Data entries:
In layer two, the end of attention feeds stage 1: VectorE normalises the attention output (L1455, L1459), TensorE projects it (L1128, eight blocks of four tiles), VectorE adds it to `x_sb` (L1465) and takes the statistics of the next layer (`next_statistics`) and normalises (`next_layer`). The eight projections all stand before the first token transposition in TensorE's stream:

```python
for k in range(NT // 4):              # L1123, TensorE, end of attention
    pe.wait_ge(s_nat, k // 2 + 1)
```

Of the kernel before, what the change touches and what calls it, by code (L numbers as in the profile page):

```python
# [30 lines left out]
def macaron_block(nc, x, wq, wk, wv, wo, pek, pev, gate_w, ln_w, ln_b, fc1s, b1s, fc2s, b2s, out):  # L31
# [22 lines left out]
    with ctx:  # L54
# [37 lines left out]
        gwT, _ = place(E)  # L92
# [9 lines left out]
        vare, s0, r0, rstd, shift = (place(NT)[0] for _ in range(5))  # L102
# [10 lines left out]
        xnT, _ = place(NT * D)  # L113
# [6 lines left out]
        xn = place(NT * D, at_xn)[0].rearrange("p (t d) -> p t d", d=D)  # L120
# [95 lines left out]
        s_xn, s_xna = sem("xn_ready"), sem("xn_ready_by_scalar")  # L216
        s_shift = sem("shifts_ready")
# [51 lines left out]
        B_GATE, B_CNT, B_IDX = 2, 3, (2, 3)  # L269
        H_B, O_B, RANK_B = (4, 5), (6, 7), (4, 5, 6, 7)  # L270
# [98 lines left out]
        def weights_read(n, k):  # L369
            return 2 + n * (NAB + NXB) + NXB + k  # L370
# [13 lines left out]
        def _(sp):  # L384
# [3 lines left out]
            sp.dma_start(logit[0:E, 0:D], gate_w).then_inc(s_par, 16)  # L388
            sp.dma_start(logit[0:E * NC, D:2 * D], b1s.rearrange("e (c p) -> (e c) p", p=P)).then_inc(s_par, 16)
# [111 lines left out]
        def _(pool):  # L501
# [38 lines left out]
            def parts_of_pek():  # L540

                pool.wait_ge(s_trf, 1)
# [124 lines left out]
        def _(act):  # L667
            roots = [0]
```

— PROBLEM STATEMENT —
Copy out every line of the data where the word "logit" occurs.

— ANSWER —
            sp.dma_start(logit[0:E, 0:D], gate_w).then_inc(s_par, 16)  # L388
            sp.dma_start(logit[0:E * NC, D:2 * D], b1s.rearrange("e (c p) -> (e c) p", p=P)).then_inc(s_par, 16)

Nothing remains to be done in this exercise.